Last year Maryland legislators toiled over how high they would raise the mortgage interest rate ceiling, but this year a major concern will be how low they will keep state spending.
As the General Assembly's doors open today, legislators will face more than picture taking and perfunctory resolutions for constituents. They must address bills curbing government spending and controlling budget surpluses as well as changes in the state's laws covering occupational disease, unemployment insurance, product liability and disposal of hazardous waste.
Other legislation which already has been filed ranges from bills encouraging employe stock ownership plans to those prohibiting foreigners from owning agricultural land or a large percentage of voting stock in a commerical bank.
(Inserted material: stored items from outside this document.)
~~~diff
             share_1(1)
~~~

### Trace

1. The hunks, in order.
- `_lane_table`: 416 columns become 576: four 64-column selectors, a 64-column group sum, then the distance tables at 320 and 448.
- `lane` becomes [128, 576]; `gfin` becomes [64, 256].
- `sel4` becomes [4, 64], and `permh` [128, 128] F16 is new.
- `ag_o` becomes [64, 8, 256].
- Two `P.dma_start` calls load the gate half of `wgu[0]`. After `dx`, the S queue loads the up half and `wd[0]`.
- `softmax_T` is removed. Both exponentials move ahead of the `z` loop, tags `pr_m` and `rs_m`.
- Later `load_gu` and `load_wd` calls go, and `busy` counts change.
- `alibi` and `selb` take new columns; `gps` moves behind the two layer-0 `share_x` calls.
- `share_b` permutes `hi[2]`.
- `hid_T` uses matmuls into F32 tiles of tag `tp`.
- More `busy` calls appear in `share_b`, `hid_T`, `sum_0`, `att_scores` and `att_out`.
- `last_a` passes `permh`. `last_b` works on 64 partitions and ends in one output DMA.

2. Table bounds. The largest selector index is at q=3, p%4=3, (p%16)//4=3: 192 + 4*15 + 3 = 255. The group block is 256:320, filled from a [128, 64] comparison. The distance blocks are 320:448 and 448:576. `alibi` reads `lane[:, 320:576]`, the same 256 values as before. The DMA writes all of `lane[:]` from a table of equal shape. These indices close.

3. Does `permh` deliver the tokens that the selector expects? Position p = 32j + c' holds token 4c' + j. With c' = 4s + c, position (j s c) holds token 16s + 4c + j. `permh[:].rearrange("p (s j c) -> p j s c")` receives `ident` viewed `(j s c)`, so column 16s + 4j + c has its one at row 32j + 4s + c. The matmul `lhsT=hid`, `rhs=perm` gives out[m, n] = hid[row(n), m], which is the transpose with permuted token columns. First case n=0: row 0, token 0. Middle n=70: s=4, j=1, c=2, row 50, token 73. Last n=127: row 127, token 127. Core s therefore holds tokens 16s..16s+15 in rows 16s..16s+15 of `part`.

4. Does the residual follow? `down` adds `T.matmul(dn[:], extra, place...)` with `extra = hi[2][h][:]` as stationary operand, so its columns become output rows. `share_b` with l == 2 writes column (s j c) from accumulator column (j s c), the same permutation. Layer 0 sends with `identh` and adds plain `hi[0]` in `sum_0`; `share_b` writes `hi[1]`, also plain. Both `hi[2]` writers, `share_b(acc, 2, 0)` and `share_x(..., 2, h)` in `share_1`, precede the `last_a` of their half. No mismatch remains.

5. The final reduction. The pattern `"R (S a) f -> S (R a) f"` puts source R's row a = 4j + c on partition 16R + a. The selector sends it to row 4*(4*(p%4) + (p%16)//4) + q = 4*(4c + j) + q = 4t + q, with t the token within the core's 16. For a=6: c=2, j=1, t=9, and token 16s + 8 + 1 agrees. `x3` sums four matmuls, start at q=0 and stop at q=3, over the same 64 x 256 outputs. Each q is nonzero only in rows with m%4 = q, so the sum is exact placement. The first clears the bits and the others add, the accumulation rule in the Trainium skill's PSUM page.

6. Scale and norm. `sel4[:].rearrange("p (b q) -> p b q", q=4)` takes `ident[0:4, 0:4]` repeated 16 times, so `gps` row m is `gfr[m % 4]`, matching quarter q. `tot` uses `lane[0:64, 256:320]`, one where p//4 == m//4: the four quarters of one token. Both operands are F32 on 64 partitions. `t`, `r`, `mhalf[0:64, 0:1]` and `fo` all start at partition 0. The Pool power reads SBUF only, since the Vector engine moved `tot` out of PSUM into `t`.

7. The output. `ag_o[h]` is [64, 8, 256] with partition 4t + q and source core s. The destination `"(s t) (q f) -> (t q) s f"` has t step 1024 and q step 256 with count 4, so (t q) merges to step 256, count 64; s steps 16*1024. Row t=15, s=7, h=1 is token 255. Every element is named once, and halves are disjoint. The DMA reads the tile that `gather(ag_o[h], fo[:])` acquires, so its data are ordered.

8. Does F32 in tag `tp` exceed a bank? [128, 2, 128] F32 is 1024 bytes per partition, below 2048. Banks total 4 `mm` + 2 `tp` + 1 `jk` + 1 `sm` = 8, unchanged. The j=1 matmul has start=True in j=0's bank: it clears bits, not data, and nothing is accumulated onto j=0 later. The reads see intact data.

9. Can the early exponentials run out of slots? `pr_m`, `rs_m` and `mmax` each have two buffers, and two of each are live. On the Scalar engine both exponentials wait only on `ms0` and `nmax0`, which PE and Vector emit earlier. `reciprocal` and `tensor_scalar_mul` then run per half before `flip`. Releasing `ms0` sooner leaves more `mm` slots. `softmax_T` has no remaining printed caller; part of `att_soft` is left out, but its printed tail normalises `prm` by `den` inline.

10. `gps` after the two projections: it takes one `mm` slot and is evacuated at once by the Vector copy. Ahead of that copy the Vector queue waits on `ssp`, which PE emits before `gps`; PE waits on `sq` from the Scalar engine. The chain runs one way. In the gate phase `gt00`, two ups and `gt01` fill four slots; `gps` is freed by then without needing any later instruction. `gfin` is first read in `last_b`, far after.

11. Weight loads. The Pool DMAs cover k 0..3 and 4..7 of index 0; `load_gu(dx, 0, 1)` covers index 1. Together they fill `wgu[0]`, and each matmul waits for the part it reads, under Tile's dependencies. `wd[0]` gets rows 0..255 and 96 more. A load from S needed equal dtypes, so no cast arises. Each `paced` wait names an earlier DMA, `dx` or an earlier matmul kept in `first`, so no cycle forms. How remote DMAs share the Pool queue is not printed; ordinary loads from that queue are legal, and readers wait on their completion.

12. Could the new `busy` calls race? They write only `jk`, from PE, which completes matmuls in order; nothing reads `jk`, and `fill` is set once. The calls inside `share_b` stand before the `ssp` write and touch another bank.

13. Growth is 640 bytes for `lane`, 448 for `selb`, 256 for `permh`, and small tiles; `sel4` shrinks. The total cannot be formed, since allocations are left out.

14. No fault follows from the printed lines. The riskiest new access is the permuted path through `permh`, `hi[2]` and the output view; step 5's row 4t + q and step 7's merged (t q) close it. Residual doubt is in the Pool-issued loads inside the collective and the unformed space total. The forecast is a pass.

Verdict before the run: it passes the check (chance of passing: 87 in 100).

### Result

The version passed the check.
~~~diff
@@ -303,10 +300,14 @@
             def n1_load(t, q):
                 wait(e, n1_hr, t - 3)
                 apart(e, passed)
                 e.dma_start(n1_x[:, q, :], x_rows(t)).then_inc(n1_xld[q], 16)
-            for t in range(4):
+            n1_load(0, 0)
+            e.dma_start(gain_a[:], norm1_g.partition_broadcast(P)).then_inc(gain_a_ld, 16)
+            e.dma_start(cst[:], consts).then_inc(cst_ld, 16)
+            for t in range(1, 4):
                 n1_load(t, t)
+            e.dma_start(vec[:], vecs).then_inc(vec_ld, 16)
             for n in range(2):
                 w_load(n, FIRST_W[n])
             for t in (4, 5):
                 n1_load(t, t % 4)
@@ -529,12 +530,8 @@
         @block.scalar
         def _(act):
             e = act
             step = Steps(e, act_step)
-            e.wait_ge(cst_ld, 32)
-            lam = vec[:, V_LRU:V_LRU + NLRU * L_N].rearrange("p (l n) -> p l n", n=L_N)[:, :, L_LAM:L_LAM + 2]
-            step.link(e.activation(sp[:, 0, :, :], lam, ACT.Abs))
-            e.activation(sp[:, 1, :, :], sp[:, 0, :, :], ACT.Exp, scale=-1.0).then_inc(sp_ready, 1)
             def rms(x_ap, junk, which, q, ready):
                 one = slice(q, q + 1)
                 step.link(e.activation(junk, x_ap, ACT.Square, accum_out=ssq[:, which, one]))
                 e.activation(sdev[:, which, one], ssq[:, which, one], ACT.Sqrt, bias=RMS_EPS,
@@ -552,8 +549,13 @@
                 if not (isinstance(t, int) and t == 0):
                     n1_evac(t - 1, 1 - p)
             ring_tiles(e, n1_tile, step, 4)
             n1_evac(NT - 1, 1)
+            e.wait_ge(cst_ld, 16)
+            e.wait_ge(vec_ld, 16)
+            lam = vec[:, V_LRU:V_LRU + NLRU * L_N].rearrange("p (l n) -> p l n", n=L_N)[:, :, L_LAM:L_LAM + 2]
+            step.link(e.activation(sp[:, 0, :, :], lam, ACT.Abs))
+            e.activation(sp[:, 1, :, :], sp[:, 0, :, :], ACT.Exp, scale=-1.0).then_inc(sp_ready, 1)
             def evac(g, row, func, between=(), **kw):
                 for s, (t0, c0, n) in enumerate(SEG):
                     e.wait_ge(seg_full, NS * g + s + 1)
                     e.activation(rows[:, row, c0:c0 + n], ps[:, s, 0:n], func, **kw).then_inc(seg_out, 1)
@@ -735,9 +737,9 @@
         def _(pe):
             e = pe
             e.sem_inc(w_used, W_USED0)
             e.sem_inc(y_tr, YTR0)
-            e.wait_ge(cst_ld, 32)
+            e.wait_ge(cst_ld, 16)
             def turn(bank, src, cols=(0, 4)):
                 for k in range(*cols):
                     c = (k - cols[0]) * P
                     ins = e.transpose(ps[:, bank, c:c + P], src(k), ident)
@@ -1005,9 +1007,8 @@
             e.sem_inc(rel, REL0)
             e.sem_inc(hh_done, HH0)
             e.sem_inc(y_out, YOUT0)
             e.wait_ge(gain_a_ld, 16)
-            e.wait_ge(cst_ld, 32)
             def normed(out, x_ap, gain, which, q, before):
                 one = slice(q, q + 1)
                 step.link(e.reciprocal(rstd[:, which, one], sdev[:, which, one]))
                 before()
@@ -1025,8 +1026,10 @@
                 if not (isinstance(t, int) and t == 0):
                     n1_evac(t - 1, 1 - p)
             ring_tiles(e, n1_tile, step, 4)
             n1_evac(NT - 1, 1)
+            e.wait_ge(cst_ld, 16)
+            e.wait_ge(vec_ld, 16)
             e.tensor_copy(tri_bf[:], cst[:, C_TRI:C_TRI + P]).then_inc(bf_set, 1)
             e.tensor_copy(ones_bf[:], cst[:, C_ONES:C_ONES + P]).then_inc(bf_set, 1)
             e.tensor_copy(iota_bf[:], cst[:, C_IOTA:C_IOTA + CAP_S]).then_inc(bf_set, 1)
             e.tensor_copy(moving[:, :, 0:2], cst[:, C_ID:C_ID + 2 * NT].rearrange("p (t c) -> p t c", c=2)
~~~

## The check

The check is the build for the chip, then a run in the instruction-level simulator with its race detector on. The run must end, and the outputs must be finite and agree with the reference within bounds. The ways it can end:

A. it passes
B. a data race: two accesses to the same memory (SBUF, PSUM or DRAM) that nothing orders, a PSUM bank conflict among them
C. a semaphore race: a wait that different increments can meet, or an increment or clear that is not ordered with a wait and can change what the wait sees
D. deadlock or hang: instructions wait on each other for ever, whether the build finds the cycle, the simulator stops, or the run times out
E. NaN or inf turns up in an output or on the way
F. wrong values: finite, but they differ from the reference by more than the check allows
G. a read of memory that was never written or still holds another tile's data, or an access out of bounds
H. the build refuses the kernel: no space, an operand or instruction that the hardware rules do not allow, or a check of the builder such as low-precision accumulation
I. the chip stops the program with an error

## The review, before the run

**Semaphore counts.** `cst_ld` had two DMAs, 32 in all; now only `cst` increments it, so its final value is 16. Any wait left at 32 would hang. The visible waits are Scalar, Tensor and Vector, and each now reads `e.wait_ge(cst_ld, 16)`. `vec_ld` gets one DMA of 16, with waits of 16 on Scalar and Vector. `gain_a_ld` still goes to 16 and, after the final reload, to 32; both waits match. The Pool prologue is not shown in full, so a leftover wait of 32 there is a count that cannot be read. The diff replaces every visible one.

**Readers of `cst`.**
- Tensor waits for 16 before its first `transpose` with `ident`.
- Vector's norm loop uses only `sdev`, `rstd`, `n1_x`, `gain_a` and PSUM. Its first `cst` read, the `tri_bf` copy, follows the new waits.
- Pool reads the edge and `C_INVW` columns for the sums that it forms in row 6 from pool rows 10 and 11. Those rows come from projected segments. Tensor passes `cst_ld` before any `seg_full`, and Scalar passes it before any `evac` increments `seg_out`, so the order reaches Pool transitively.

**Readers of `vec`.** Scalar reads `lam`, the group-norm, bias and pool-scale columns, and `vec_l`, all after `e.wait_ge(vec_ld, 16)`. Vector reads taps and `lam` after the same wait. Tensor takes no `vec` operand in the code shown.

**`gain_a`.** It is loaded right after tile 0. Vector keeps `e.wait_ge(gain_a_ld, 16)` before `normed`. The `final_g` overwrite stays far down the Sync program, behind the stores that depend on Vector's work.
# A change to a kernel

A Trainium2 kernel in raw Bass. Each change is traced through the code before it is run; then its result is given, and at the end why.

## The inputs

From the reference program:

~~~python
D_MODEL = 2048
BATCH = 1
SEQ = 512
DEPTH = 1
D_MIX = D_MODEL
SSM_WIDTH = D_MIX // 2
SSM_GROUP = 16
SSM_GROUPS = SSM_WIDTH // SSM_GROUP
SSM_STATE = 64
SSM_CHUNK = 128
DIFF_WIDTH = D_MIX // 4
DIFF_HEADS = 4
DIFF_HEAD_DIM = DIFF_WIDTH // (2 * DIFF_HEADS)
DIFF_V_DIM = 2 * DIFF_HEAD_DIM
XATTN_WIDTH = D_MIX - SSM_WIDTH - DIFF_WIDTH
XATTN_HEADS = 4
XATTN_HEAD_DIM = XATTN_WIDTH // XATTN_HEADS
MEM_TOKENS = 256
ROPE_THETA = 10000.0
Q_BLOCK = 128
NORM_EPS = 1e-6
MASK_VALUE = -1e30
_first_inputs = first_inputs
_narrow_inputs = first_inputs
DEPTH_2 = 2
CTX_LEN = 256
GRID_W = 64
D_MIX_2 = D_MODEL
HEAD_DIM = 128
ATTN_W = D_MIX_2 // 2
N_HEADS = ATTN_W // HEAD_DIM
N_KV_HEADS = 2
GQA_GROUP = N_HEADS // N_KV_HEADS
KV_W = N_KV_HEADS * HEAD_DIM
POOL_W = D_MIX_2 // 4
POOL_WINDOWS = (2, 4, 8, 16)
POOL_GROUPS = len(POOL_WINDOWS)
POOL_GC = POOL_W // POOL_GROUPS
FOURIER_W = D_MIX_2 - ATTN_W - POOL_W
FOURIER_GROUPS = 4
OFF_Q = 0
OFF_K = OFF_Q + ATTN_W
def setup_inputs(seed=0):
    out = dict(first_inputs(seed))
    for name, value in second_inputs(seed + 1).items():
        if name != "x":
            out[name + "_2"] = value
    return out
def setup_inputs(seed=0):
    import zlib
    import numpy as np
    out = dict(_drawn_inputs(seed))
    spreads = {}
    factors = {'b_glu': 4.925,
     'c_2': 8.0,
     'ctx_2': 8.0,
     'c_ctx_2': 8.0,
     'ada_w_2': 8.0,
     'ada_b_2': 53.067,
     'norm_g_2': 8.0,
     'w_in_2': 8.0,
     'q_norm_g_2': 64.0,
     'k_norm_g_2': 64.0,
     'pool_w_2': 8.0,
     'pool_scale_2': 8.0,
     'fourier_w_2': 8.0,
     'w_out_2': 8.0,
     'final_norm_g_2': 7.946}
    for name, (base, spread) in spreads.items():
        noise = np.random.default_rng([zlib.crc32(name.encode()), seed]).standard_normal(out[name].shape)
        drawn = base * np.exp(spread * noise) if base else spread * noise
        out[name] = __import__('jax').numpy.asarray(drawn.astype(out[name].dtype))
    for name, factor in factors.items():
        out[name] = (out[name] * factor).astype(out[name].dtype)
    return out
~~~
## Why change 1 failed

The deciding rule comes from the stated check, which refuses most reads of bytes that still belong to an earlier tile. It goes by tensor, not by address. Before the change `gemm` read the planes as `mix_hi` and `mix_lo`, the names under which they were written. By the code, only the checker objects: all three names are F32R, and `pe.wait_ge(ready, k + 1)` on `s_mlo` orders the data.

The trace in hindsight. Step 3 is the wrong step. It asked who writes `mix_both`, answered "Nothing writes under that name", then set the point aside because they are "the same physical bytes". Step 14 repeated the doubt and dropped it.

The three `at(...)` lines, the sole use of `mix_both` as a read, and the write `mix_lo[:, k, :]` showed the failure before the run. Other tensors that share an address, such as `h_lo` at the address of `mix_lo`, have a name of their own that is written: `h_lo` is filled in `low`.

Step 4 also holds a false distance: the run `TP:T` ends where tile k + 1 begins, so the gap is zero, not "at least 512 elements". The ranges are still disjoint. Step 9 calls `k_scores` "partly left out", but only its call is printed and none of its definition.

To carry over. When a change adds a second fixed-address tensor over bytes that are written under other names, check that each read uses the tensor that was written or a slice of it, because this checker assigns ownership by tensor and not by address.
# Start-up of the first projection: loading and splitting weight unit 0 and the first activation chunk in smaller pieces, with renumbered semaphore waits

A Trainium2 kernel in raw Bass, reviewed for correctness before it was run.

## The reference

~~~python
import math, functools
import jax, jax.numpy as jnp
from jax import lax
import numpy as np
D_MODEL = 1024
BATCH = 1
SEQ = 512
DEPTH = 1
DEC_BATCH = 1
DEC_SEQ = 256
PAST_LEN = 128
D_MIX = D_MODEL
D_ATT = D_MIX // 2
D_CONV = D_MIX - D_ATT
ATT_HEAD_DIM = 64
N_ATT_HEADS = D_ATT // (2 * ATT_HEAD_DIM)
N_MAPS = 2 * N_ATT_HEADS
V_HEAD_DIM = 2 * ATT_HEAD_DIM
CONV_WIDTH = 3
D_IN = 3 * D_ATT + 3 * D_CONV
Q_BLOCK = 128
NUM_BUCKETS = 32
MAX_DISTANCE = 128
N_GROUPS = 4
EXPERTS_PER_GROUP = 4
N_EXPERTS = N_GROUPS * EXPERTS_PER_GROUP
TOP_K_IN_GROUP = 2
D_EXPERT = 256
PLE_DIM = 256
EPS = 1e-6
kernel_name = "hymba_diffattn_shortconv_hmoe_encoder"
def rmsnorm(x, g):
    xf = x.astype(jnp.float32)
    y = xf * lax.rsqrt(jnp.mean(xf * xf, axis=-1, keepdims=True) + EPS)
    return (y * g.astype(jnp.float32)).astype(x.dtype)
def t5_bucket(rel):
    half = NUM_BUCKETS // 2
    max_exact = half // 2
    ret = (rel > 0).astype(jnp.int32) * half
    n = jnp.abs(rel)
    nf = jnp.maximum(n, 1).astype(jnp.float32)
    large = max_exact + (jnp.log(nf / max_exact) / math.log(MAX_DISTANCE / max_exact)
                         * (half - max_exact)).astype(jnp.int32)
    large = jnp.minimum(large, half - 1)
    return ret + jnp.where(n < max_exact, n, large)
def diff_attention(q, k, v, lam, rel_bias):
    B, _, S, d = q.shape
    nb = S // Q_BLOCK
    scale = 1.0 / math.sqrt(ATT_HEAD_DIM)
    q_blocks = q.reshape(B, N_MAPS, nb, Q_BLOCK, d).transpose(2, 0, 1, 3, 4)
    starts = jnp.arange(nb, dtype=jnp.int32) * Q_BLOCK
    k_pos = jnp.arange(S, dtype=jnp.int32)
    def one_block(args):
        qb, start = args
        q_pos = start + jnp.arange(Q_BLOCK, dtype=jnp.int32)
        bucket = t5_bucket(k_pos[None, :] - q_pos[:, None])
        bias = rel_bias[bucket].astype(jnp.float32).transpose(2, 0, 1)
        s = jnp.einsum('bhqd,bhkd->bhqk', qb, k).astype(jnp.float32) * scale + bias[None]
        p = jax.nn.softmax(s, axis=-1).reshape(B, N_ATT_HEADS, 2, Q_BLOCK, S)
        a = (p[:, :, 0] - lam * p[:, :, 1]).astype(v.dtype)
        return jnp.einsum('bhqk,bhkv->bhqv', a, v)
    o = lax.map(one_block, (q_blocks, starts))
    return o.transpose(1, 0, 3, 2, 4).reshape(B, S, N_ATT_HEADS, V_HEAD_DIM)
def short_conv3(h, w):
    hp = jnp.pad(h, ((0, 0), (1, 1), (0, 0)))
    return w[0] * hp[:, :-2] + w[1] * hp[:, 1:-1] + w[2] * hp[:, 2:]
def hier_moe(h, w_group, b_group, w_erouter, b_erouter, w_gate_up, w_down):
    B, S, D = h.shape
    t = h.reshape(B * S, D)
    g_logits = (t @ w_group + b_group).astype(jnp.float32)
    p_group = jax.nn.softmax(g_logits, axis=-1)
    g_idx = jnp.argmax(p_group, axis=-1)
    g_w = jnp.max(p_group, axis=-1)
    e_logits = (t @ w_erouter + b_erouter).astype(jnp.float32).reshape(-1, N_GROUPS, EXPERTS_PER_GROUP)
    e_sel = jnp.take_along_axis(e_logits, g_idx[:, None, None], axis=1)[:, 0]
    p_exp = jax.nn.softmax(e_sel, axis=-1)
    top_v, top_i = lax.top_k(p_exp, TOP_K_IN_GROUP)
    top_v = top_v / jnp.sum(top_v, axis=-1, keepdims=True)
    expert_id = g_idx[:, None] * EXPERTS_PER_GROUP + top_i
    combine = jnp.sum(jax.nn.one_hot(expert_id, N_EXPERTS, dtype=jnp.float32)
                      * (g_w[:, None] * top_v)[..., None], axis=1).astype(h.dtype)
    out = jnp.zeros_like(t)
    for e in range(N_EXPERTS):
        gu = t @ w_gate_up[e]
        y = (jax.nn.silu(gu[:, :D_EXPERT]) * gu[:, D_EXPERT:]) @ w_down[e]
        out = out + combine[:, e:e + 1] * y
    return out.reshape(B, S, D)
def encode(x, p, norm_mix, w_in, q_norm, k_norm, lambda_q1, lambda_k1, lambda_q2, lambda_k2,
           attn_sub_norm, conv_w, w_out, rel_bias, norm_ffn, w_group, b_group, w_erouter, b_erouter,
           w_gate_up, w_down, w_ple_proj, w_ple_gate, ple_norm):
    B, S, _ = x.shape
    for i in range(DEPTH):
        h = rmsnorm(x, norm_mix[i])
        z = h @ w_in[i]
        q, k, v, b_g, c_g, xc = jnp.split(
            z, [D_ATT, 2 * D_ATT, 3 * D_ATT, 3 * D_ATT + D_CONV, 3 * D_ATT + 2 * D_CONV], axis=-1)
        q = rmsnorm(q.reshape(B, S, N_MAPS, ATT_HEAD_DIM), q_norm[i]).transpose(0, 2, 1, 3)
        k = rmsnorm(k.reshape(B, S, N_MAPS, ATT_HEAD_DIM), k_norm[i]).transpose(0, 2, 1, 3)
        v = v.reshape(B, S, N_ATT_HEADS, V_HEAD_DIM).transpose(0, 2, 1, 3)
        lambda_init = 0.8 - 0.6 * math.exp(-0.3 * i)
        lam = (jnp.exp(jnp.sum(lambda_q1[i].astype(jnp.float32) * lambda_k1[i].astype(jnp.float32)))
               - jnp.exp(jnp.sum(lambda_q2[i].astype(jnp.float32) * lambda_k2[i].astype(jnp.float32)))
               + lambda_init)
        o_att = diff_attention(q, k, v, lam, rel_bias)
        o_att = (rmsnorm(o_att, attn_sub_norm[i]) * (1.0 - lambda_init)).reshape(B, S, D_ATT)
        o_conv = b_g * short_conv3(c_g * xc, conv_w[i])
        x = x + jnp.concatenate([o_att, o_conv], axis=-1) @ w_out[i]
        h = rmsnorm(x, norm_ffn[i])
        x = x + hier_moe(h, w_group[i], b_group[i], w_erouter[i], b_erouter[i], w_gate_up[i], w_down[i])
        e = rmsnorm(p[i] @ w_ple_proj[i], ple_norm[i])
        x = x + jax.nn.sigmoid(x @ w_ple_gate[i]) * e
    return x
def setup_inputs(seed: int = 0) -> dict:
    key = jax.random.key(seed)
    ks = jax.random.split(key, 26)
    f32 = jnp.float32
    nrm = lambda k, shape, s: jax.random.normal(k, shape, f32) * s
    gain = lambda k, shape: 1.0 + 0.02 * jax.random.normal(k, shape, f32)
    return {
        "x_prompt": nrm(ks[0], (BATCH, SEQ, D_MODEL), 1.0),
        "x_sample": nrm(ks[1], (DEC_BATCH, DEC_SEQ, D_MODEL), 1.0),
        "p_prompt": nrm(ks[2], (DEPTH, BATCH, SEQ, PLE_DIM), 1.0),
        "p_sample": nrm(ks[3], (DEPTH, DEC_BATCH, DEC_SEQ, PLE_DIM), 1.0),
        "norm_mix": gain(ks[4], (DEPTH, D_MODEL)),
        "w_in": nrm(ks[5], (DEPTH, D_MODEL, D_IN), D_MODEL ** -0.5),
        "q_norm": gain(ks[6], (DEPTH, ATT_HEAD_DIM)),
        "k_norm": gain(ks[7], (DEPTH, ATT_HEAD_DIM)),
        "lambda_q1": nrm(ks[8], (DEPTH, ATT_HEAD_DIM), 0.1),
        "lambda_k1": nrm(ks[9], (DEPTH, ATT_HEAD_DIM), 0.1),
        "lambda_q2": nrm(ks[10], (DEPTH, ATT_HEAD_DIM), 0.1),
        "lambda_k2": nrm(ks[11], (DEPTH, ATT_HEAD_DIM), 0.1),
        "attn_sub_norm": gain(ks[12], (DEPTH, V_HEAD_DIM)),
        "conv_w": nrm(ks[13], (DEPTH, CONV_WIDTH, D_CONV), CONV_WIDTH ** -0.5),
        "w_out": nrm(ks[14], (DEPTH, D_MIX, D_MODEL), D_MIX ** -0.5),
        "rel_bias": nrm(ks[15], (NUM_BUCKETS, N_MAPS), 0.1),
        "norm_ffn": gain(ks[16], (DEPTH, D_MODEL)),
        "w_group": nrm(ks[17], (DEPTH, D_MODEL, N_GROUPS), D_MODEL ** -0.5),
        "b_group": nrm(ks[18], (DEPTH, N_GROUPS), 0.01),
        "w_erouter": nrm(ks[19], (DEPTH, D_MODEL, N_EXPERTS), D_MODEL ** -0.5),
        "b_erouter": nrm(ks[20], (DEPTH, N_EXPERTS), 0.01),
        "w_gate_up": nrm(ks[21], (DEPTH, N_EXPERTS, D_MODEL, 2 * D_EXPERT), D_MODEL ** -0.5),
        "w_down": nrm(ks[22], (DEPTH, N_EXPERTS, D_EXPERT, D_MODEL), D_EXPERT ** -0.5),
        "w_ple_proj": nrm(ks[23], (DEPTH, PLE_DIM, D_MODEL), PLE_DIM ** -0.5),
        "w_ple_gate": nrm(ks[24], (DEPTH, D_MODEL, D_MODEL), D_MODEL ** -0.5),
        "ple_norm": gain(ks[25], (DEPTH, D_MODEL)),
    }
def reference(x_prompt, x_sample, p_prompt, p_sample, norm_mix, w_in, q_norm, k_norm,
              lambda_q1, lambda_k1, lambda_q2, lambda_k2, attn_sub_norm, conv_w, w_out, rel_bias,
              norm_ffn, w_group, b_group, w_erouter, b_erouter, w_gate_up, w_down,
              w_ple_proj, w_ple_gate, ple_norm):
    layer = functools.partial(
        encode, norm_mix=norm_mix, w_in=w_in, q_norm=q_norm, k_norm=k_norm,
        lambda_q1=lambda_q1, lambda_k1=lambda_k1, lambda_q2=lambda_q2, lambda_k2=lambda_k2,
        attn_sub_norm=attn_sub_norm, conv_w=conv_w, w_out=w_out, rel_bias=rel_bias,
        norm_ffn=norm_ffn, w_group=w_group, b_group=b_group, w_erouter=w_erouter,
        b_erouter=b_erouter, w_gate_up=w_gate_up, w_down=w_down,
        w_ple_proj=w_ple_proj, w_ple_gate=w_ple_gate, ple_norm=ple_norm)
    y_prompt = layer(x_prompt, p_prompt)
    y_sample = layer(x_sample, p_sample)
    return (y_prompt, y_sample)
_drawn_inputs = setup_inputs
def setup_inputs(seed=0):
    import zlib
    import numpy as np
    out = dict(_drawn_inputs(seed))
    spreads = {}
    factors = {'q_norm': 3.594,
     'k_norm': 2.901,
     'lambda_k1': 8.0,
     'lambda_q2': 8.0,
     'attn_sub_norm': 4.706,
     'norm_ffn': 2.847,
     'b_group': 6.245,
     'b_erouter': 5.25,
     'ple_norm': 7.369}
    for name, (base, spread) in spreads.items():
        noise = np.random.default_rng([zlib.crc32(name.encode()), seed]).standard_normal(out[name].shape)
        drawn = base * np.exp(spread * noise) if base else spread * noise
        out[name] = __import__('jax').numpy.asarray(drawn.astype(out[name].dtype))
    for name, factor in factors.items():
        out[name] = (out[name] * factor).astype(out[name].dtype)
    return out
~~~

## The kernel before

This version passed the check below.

Other legislation would grant tax credits for energy-saving devices and stimulate development of alternative sources of energy such as coal liquefaction and gasohol.
In addition, the perennial sales tax reduction legislation has been prefiled as well as a request to study the possibility of a new state license plate.
One issue some legislators and lobbyists guarantee to be controversial this session concerns changes in the state's occupational disease laws. A commission studying the issue has made certain recommendations but "labor feels it was on the short side of that commission," said Senate Economic Affairs Committee Chairman Harry J. McGuirk (D-Baltimore).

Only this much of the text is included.